1918 The first instructor was hired to teach at the Ancker School of Nursing. Until this time all lectures were given by the doctors.
1920 Scarlet fever struck the first Ancker nursing student in 1920
1923 Dr. Arthur B. Ancker passed away. The Board of Control placed in its permanent records the following sentiment concerning Dr. Ancker: In the midst of the duties which he loved and performed with wholehearted devotion, Dr. Arthur B. Ancker passed quietly and happily out of the world to which he had given so much cheerful, uplifting, efficient human service. He died as he would have wished in the harness, his last act and thought connected with the work which was his lifes joy.
1925 A glee club for students was organized for their enjoyment as well as others
1968 Ancker admits their first male students who would eventually graduate with the class of 1972
1976 The final class graduates from Arthur B. Ancker Memorial School of Nursing


History
The training school was established by the Board of Control in 1891, at which time a two-year course was established. The was designed to give young women desirous of becoming graduate nurses, a systematic course of instruction and practice, to enlist the interests and efforts of intelligent and well-educated women in the care of patients who seek treatment at the hospital, and to meet the demand of the community for competent nurses. The course was increased from two to three years in 1902.

In the beginning years of the school, the curriculum involved lectures from local doctors and consisted mainly of clinical experience. The hospital was staffed solely with pupil nurses and the superintendent.
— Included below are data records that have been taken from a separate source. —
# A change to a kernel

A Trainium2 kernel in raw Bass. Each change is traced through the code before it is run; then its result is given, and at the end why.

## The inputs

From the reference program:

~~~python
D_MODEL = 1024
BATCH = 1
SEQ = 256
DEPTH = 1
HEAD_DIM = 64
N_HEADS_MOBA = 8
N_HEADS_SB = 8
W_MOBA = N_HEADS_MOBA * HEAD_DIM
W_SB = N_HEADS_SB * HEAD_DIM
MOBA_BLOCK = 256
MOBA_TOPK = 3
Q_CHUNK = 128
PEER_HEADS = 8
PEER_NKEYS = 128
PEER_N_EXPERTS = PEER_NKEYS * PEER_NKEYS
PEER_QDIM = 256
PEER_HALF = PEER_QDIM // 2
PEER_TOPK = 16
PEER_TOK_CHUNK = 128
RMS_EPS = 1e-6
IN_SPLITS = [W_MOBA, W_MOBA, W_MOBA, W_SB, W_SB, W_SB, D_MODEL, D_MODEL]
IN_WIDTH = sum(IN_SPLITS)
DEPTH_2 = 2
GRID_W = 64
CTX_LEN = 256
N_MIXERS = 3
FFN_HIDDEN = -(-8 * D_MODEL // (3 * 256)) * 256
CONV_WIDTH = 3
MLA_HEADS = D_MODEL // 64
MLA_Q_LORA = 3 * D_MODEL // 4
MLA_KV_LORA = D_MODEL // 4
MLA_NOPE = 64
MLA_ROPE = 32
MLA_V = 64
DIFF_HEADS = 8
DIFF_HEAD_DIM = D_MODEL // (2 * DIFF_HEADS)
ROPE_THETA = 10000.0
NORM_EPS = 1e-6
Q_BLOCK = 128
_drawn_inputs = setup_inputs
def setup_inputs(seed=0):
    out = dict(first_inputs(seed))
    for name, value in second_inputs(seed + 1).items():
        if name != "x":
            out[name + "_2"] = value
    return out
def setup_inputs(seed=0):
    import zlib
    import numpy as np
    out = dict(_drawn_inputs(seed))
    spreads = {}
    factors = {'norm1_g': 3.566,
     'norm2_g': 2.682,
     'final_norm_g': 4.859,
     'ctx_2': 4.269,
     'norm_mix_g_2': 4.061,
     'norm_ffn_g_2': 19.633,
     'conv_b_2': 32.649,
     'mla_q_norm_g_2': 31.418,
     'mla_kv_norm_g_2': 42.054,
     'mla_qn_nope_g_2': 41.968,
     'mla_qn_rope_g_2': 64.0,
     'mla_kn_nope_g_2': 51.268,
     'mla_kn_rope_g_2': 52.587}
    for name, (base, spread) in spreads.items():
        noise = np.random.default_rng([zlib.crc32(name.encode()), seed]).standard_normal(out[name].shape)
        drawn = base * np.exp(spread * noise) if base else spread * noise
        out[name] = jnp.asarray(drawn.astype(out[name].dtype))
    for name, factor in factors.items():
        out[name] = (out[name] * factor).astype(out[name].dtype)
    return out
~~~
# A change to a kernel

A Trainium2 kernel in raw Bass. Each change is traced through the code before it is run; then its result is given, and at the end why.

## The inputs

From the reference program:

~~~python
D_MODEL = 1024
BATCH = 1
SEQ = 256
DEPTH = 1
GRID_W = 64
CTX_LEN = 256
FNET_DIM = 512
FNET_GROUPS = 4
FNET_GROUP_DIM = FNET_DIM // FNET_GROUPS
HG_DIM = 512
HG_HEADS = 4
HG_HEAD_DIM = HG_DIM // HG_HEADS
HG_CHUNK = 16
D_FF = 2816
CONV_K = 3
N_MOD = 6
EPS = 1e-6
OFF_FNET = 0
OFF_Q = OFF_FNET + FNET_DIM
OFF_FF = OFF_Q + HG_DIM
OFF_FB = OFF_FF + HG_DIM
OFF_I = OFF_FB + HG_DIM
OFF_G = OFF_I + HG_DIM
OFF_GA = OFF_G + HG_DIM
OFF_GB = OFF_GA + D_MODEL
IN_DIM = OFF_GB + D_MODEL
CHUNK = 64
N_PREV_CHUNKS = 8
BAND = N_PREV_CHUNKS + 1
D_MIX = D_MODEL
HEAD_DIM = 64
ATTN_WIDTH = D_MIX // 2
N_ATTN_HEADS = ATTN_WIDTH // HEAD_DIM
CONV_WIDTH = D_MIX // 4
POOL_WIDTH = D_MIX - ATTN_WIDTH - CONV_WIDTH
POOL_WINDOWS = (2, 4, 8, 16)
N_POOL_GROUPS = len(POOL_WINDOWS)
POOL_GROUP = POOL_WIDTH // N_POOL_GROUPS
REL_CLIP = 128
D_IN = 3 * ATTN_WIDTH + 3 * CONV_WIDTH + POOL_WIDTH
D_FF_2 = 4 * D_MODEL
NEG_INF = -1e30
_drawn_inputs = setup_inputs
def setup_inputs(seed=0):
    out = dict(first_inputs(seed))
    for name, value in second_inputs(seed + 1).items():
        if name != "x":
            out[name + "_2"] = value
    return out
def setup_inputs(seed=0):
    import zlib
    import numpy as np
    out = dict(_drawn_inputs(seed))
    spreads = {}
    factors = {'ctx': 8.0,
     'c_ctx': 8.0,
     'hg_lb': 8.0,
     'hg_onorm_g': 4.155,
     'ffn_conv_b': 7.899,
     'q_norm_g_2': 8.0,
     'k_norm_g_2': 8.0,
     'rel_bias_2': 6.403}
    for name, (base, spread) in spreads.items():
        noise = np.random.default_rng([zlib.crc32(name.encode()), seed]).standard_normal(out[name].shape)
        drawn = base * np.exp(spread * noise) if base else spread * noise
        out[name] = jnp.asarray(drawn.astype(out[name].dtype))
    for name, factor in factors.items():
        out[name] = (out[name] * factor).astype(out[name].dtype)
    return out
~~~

In 1896 lectures were scheduled on a regular basis and involved topics such as autonomy and physiology and the diseases most prevalent at the time such as diphtheria.

The first graduate of the Training School for Nurses was Martha Illjarn in 1893, the only graduate of that year. It wasnt until 1897 that the first commencement exercise was performed in the hospital; this exercise was carried on until the closing of the school.